Items listed in a dataset -
- - - - - - -

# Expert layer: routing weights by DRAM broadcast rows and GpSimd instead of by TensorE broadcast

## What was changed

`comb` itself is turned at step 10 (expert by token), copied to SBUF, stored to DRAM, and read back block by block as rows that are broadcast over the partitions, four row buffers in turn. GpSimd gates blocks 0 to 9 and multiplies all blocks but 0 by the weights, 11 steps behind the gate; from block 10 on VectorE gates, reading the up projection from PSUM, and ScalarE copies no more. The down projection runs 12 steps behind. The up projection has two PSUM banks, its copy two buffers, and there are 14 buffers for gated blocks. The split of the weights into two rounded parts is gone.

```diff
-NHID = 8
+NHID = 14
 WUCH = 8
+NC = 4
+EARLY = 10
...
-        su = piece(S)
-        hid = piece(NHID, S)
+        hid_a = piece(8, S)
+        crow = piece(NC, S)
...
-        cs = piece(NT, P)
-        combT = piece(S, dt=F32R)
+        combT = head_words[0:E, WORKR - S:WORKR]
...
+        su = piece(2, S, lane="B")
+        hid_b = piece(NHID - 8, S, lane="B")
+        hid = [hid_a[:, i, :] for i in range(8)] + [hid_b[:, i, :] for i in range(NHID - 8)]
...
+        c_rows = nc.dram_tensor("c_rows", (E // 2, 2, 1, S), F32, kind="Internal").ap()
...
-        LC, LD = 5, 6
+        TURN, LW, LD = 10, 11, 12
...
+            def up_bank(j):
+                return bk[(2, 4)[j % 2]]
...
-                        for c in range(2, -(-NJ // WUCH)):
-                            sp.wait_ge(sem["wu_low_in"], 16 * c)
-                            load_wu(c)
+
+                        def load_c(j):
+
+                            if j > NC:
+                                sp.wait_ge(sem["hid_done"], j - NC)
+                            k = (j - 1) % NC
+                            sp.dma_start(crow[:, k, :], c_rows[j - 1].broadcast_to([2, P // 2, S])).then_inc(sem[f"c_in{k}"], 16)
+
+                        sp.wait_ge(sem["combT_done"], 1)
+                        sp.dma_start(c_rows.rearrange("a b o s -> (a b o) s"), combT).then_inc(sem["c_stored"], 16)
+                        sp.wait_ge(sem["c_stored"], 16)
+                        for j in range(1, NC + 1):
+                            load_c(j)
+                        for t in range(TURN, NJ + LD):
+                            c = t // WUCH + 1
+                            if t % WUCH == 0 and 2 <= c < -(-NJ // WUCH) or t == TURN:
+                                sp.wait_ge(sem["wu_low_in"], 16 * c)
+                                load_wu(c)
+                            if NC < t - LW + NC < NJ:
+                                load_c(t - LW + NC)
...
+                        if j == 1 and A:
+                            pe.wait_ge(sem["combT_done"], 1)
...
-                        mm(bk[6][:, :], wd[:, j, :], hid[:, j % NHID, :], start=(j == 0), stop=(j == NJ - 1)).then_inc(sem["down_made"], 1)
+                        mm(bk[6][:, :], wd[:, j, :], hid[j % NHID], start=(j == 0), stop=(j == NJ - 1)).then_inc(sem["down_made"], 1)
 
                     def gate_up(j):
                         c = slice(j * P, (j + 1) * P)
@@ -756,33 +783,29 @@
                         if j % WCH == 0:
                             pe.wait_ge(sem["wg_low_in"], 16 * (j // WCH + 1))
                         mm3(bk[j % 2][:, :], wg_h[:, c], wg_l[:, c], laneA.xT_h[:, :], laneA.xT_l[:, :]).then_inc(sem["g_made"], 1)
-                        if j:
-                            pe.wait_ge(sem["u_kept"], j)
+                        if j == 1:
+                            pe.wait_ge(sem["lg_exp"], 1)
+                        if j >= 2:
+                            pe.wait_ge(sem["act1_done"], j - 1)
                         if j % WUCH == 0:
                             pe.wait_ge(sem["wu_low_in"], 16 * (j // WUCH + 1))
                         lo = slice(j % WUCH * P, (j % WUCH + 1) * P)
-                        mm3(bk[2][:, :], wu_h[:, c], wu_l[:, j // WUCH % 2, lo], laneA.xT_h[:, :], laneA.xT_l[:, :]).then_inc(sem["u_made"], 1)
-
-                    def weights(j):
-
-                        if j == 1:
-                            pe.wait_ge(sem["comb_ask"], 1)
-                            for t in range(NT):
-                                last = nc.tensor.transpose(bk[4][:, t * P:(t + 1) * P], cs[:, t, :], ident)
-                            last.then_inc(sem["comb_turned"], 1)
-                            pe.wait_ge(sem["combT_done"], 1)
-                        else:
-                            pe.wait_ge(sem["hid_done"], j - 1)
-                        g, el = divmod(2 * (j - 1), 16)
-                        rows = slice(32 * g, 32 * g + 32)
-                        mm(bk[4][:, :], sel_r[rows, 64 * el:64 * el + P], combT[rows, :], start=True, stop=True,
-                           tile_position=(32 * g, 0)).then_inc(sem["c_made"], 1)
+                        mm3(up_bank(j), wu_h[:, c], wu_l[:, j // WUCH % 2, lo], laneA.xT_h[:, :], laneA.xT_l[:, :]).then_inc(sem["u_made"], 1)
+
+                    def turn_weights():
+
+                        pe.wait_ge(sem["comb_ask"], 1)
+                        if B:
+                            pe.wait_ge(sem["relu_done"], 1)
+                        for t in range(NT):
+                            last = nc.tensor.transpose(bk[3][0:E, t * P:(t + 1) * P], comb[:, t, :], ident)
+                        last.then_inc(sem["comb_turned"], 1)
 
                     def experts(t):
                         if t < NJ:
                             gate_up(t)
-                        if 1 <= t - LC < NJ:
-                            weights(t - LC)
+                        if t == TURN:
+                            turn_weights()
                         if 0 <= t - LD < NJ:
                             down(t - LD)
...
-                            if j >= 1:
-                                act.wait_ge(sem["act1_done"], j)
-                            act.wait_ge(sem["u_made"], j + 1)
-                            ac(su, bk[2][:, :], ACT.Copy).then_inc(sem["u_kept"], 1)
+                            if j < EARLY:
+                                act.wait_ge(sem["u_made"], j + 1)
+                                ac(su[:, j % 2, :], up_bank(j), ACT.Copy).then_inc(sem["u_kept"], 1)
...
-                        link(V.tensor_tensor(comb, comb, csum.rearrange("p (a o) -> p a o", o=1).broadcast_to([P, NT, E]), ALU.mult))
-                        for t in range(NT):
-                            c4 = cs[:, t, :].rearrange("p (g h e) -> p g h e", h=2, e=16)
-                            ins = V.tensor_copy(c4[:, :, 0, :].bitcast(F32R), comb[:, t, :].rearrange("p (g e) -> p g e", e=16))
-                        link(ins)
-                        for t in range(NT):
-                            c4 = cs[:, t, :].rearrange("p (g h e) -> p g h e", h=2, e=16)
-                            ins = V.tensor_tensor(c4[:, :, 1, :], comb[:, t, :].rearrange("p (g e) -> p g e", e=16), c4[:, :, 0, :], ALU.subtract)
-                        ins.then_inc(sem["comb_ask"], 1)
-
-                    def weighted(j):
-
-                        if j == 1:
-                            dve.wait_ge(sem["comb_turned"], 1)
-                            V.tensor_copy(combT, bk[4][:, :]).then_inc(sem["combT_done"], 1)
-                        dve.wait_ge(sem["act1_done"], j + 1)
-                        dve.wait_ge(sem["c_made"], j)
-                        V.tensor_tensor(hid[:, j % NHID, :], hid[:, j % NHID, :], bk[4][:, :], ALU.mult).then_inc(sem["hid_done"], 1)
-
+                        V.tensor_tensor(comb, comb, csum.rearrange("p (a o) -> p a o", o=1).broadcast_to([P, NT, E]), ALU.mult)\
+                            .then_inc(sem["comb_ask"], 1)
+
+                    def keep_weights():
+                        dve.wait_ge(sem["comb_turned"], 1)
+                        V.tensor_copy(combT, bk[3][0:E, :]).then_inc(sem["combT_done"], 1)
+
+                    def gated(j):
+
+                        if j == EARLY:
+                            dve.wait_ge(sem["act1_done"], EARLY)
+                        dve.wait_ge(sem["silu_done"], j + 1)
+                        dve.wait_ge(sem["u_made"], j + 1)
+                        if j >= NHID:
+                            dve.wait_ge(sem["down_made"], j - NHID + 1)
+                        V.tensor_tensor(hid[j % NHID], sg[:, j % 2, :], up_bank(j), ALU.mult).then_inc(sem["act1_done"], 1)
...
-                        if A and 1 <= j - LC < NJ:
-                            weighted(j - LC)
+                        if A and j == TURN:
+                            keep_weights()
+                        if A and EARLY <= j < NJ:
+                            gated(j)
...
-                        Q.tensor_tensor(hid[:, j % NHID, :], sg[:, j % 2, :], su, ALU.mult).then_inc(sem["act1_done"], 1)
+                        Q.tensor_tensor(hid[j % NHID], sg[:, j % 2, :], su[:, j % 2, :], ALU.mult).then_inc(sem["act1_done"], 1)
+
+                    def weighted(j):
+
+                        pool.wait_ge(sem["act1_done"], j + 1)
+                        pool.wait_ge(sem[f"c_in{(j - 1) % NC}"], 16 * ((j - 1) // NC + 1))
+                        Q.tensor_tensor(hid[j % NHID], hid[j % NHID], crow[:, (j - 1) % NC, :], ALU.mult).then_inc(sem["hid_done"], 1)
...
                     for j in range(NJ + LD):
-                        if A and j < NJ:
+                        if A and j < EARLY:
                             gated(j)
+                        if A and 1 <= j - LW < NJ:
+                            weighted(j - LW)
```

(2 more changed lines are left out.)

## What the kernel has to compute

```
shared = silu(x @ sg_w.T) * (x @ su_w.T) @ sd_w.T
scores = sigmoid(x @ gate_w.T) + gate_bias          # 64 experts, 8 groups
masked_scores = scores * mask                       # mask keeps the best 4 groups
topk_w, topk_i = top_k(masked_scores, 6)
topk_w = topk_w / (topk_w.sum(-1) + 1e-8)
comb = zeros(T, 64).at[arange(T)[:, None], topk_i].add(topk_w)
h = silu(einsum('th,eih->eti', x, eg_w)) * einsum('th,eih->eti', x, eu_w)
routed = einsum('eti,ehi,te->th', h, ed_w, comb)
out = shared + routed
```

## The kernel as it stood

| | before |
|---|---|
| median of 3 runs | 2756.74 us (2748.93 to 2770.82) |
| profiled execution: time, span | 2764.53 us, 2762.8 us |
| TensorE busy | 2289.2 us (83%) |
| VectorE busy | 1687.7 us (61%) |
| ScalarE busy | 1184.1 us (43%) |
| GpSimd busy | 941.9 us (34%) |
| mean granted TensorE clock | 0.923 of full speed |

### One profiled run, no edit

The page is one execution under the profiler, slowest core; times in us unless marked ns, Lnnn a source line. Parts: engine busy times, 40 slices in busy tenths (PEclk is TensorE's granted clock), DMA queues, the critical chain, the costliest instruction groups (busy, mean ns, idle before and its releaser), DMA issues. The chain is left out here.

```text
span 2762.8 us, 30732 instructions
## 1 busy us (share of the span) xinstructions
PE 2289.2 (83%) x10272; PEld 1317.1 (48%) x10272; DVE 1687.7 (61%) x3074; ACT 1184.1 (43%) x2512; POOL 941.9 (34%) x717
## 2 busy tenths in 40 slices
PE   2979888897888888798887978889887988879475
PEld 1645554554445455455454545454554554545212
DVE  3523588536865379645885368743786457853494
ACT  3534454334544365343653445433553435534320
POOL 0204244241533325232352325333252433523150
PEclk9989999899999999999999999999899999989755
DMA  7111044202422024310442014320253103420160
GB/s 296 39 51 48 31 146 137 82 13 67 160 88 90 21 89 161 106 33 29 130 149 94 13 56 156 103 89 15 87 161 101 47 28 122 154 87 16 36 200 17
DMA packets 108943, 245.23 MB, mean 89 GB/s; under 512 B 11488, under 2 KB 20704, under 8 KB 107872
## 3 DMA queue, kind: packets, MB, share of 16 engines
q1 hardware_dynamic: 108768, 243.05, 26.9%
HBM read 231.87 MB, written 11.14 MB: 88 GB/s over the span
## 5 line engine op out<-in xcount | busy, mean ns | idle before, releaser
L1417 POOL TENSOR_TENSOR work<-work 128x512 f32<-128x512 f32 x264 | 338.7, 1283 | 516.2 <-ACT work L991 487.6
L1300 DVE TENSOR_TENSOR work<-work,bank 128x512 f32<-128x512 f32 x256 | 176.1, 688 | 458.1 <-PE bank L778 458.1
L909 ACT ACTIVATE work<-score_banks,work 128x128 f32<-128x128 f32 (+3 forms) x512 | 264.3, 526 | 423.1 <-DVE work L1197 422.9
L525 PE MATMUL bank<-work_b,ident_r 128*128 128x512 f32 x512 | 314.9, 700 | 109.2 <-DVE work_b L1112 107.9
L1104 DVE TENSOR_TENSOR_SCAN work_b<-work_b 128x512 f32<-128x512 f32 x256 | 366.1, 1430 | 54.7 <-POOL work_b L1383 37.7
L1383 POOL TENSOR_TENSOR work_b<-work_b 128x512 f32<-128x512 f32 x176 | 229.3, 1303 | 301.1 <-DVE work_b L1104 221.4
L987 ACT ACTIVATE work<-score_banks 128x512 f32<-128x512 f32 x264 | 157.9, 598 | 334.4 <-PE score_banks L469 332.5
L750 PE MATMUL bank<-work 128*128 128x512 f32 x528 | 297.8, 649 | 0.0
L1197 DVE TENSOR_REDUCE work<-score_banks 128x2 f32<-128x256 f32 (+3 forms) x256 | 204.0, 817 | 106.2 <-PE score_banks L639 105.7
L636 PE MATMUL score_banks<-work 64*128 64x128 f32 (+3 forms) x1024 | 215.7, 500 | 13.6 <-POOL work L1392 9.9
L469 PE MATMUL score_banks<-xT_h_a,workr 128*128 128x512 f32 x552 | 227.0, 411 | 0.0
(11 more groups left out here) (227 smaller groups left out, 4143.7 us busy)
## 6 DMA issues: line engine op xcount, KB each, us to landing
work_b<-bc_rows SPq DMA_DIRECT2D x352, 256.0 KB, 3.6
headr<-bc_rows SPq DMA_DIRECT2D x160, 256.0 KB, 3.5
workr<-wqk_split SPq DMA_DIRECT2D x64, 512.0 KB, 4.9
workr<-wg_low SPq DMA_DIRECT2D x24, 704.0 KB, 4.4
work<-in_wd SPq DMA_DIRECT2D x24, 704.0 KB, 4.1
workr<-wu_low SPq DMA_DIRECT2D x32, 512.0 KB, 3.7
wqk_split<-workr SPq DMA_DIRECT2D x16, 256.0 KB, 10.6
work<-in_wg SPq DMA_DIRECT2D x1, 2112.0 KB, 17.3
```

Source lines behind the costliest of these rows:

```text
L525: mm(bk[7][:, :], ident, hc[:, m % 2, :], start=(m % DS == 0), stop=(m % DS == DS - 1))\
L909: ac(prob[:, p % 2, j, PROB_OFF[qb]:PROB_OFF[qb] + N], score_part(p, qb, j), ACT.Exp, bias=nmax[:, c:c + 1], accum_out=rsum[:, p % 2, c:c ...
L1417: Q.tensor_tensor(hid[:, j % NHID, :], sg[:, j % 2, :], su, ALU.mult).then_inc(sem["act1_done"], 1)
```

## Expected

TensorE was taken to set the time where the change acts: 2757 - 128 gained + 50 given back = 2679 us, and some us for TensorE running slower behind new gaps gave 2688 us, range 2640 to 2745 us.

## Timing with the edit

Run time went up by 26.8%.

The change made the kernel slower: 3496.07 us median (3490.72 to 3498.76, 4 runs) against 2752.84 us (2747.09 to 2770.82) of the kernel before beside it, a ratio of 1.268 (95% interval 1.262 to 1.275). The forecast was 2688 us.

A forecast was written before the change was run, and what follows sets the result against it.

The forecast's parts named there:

- - - - - - -

In the entries above, copy the lines from the one that contains "## Expected" through the last line, exactly as they appear.

## Expected

TensorE was taken to set the time where the change acts: 2757 - 128 gained + 50 given back = 2679 us, and some us for TensorE running slower behind new gaps gave 2688 us, range 2640 to 2745 us.

## Timing with the edit

Run time went up by 26.8%.

The change made the kernel slower: 3496.07 us median (3490.72 to 3498.76, 4 runs) against 2752.84 us (2747.09 to 2770.82) of the kernel before beside it, a ratio of 1.268 (95% interval 1.262 to 1.275). The forecast was 2688 us.

A forecast was written before the change was run, and what follows sets the result against it.

The forecast's parts named there:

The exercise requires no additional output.